Mata air yang berasal dari resapan air yang masuk ke dalam tanah dan membentuk aliran air bawah tanah muncul di beberapa tempat yang memiliki permukaan tanah lebih rendah. Diantaranya di Talpat (kaki bukit), Kelor, Popongan, Bama, Mesigit (daerah pantai), Teluk Air Tawar (ujung pantai) dan Tanjung Sedano (daerah laut) (Balai Taman Nasional,1995).
4.6. Geologi dan Tanah
Kawasan Taman Nasional Baluran didominasi oleh batuan vulkanik tua dan batuan alluvium. Batuan vulkanik tua hampir mendominir seluruh kawasan, sedangkan batuan alluvium terletak di sepanjang pantai yang meliputi daerah Pandean, Tanjung Sedano, Tanjung Sumber Batok dan Tanjung Lumut (Balai Taman Nasional,1995).
Jenis tanah yang ada di kawasan Taman Nasional Baluran diantaranya Mediteran Merah Kuning dan Grumusol (51,25%), Alluvuium (23%), Latosol (20,23%) serta Andosol (5,52%).
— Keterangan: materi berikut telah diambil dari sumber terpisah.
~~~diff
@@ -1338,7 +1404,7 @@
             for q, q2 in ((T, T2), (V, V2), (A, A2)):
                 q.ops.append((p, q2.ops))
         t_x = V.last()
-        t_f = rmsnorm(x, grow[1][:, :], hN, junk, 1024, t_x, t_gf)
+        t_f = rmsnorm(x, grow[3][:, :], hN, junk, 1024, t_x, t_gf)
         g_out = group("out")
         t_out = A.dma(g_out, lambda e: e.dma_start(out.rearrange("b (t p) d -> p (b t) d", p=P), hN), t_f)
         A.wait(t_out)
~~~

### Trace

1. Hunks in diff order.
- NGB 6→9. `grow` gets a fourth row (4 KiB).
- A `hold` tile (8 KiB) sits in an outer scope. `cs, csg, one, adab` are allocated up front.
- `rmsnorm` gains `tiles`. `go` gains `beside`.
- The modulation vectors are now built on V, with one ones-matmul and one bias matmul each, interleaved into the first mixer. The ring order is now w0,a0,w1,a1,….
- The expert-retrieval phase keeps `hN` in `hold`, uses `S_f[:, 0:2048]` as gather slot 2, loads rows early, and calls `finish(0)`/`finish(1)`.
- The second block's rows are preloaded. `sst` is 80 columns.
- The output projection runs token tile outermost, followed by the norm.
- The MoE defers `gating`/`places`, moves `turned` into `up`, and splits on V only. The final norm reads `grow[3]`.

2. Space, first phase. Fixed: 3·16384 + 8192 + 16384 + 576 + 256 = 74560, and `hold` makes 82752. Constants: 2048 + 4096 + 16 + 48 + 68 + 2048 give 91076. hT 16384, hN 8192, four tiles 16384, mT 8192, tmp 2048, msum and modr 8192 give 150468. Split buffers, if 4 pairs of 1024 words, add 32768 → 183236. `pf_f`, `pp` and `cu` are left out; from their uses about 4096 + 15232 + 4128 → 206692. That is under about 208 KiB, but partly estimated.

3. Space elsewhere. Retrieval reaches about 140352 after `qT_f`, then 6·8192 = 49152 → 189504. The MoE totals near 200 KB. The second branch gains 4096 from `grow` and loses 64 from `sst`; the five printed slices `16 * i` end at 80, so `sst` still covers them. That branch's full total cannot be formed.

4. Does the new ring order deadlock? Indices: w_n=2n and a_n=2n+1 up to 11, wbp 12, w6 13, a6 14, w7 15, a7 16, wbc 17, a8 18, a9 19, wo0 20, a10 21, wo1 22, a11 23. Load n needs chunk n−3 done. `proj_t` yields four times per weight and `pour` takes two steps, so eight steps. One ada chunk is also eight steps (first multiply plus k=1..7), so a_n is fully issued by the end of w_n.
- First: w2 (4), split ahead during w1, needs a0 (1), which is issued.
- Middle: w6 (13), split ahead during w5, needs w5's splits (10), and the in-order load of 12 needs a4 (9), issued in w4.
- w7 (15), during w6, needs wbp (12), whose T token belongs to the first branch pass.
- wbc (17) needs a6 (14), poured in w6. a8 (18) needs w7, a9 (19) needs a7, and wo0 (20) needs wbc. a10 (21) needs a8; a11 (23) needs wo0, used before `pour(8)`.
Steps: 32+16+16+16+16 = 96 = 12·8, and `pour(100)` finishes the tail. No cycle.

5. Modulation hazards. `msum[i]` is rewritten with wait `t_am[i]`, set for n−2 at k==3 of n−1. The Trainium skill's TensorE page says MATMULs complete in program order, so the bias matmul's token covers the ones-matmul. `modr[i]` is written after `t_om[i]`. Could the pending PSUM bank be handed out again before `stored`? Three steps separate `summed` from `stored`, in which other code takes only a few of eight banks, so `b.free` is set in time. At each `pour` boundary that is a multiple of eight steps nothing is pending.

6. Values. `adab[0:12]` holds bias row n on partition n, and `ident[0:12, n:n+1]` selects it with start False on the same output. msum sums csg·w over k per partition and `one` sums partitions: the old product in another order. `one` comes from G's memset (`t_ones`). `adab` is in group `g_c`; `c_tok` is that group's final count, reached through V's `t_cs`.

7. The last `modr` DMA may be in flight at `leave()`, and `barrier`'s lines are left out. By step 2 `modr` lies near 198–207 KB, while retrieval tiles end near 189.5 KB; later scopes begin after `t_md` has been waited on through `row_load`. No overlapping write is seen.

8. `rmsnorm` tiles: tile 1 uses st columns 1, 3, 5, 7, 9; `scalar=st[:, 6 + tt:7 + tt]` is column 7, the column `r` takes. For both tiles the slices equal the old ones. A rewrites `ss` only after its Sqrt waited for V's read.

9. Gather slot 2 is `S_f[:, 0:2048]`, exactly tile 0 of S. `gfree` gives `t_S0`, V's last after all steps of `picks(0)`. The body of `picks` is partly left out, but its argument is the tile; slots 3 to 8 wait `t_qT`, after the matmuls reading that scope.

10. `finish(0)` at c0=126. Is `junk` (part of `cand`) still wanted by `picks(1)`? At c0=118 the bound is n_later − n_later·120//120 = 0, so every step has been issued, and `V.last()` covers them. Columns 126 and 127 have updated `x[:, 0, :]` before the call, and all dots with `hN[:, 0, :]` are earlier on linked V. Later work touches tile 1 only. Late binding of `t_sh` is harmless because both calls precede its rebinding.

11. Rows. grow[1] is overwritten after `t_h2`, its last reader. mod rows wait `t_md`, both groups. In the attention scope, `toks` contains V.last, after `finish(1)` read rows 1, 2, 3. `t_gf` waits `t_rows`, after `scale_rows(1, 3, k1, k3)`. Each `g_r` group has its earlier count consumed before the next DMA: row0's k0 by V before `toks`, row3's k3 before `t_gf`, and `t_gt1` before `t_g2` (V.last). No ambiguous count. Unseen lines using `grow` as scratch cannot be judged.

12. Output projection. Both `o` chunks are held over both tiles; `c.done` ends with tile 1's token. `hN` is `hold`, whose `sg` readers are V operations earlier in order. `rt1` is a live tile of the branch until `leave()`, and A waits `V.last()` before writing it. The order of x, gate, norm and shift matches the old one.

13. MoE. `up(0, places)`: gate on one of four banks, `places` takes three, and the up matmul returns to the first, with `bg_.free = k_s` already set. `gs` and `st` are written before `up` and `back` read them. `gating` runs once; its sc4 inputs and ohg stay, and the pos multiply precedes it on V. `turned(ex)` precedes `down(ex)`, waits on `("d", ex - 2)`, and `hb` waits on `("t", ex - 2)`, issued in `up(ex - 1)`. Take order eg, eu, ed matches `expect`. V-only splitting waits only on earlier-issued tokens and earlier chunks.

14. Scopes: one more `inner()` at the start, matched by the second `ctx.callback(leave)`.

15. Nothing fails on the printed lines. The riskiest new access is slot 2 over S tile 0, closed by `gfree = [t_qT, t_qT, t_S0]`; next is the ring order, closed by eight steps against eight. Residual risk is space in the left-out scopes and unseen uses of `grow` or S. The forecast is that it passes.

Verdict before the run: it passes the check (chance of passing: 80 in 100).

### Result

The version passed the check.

Tanah-tanah ini merupakan tanah yang kaya akan mineral, tetapi miskin bahan organik sehingga kondisi tanah mempunyai kesuburan kimiawi yang relatif tinggi dengan kesuburan fisik yang rendah. Hal ini
39
karena sebagian besar berpori-pori dan tidak bisa menyimpan air dengan baik (Balai Taman Nasional,1995).
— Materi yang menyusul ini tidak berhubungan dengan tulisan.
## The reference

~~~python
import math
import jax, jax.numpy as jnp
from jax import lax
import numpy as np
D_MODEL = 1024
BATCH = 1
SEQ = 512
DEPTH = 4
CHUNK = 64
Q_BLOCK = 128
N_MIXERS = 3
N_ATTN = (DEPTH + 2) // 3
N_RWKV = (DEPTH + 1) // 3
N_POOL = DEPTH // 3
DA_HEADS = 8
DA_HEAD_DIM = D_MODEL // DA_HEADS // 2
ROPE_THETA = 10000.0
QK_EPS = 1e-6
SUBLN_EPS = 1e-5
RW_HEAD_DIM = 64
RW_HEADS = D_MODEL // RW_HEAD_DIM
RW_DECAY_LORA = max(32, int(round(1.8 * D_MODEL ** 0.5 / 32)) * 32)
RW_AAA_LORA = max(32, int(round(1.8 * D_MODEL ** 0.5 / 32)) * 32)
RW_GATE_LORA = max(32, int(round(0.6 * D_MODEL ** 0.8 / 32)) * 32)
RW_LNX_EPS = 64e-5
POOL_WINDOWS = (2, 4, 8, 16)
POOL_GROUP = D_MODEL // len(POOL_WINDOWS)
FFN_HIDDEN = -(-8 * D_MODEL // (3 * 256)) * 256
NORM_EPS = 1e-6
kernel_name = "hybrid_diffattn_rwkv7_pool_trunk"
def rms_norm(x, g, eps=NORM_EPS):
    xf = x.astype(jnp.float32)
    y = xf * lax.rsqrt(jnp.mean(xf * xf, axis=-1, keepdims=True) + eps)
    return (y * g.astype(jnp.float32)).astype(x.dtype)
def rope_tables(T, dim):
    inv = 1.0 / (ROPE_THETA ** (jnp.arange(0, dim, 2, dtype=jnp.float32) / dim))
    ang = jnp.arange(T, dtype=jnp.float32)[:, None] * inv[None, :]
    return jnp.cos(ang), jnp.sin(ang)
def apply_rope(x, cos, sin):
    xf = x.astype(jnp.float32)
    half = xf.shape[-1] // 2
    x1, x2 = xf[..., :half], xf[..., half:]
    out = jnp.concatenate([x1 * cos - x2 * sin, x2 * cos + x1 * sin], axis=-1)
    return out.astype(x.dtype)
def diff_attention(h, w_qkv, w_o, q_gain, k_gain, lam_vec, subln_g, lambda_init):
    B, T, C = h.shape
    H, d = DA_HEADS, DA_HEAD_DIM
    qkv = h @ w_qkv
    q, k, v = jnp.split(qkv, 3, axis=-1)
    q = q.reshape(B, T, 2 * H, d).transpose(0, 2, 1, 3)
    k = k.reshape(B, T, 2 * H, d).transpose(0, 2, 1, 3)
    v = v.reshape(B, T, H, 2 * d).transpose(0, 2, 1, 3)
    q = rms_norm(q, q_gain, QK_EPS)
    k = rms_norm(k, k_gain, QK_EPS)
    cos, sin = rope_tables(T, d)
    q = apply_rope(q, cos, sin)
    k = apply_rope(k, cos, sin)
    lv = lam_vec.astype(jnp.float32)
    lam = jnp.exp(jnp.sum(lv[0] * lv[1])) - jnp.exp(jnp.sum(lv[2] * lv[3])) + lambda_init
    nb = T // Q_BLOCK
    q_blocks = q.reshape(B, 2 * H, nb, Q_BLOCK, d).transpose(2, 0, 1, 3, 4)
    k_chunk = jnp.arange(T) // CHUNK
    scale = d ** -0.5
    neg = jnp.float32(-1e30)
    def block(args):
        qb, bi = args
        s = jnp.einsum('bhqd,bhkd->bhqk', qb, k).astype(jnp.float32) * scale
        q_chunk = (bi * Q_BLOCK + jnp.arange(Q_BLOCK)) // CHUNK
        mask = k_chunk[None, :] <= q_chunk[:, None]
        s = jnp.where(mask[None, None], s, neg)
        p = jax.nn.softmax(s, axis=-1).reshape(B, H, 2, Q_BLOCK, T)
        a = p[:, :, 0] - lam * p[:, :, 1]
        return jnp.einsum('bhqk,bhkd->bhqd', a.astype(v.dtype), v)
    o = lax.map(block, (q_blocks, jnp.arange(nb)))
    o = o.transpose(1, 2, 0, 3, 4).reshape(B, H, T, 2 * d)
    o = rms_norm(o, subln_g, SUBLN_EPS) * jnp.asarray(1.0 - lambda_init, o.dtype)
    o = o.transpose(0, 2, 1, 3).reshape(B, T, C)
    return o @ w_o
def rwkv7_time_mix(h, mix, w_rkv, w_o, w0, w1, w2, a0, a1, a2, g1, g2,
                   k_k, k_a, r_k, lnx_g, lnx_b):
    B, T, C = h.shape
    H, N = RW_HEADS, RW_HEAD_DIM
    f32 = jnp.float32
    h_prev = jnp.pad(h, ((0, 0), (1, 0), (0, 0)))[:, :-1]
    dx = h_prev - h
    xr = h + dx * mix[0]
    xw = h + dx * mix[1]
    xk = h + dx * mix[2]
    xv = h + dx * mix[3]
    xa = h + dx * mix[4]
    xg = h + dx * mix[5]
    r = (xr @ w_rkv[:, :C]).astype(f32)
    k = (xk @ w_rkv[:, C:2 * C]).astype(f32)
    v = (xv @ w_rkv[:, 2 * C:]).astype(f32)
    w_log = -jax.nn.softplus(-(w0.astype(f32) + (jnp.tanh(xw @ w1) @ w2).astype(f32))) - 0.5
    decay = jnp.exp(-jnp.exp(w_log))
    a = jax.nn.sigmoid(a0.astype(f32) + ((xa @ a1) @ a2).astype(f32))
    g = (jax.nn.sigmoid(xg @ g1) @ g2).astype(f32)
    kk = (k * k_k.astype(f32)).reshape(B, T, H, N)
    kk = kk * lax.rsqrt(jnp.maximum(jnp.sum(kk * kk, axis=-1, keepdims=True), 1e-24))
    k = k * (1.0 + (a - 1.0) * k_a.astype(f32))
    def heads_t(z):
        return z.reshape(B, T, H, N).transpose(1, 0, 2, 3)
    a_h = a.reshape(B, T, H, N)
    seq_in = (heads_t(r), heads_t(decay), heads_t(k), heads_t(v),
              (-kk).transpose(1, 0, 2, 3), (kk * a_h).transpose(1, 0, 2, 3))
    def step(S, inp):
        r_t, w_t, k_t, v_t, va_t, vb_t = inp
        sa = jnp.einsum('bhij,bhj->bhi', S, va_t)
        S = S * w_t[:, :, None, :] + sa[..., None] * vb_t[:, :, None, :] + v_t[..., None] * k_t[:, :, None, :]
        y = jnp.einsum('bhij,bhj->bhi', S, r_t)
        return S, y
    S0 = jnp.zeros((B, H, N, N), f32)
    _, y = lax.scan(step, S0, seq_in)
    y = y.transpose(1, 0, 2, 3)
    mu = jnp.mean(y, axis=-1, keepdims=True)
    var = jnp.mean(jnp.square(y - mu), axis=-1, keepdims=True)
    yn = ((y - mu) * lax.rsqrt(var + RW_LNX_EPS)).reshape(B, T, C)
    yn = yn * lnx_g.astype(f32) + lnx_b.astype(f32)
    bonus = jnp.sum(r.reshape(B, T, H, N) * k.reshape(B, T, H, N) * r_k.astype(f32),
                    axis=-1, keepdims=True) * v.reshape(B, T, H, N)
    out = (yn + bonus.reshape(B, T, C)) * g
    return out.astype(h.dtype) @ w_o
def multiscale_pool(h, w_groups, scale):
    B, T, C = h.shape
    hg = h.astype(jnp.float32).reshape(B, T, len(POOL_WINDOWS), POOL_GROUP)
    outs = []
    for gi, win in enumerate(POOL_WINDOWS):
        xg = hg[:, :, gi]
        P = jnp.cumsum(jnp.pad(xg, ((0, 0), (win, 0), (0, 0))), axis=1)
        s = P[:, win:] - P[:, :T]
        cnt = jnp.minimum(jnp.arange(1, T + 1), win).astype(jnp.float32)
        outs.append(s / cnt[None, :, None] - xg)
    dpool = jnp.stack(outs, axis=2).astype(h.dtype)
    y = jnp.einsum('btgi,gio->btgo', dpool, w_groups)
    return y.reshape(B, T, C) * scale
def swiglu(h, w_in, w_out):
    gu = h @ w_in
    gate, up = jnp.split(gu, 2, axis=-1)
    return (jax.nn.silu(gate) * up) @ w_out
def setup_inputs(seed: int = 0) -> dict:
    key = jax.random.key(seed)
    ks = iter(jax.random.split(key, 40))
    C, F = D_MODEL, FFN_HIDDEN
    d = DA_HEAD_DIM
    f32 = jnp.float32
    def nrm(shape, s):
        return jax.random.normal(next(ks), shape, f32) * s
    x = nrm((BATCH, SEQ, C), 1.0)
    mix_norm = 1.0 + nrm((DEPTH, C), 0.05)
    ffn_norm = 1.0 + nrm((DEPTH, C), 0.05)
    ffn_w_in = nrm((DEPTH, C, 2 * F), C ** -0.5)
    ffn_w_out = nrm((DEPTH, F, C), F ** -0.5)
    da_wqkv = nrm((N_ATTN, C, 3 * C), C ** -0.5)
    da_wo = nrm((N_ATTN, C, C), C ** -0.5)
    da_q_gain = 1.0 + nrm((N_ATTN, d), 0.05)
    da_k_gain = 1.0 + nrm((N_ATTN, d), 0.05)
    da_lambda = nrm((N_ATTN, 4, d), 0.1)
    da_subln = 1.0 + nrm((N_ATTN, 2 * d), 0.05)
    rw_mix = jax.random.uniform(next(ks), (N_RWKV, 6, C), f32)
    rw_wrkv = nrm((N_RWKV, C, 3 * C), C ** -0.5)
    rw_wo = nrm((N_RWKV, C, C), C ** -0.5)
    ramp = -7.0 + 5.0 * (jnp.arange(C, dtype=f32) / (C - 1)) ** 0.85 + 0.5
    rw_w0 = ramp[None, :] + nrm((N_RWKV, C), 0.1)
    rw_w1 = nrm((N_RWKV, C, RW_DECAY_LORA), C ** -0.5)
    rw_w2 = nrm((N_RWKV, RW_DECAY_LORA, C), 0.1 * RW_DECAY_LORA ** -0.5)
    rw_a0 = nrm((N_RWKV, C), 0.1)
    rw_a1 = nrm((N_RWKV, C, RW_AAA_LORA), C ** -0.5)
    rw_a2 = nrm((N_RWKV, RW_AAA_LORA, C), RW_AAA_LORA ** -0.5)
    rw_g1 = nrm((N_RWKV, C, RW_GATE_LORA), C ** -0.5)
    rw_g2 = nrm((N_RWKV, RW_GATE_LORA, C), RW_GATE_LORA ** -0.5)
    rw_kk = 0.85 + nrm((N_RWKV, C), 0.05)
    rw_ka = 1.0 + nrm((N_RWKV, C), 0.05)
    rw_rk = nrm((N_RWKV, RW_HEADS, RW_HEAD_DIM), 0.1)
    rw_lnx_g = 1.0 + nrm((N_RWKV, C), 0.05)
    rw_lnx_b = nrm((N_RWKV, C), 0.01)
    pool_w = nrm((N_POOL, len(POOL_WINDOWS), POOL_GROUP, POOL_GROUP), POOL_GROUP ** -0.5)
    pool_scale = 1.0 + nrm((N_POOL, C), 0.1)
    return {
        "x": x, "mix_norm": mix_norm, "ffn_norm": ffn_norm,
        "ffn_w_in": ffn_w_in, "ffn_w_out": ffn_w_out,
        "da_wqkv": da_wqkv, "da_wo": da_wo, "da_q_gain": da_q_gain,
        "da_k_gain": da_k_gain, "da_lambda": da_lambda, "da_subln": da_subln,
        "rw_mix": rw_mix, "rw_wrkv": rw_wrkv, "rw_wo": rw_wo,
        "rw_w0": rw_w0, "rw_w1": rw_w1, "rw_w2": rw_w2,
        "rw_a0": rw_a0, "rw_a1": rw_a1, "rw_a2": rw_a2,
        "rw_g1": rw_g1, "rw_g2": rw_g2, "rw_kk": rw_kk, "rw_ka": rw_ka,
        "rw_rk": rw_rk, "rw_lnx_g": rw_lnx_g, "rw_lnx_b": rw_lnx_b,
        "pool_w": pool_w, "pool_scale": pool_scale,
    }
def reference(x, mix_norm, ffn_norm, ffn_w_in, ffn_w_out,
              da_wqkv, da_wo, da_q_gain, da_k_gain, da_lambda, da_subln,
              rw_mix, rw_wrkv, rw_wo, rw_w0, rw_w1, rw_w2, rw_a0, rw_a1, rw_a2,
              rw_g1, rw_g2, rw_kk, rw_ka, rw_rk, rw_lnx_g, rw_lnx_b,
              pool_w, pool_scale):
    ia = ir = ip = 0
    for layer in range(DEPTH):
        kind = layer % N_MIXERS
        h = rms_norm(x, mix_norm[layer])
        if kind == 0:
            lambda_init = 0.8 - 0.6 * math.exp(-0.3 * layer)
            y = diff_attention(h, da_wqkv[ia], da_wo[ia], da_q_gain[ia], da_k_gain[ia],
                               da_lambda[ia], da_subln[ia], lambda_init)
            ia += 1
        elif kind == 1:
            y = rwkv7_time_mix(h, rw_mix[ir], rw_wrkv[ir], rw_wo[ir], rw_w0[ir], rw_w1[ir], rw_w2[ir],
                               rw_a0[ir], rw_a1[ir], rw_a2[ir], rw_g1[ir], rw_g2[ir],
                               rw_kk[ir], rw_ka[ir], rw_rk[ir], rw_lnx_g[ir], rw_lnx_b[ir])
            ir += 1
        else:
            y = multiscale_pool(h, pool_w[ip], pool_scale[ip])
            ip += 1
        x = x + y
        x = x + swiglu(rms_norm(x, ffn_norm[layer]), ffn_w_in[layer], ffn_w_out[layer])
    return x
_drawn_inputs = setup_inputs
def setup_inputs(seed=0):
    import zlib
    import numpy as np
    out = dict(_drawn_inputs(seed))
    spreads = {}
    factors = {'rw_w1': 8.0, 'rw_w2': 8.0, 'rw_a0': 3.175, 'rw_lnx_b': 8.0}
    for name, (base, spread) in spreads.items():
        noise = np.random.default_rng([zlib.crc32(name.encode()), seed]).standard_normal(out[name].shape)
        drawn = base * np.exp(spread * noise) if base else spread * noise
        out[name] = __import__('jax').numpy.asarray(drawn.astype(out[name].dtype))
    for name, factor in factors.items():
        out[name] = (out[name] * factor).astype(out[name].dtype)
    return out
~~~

Setiap jenis tanah memiliki wilayah penyebaran tersendiri. Daerah perbukitan didominasi jenis tanah Andosol dan Latosol. Daerah yang lebih rendah jenis tanahnya terdiri dari Mediteran Merah Kuning dan Grumusol. Sedangkan daerah yang paling rendah (cekung) didominasi jenis tanah alluvium (Balai Taman Nasional,1995).
Tanah alluvium yang menyelimuti setengah dataran rendah (antara lain Bekol), ditumbuhi rumput yang sangat subur sehingga banyak didatangi satwa herbivora. Namun jenis tanah tersebut mempunyai ciri khas berupa mudah longsor dan sangat berlumpur pada musim penghujan. Sedangkan pada musim penghujan permukaan tanah akan pecah-pecah dengan patahan sedalam ± 80 cm dan lebar ± 10 cm (Balai Taman Nasional,1995).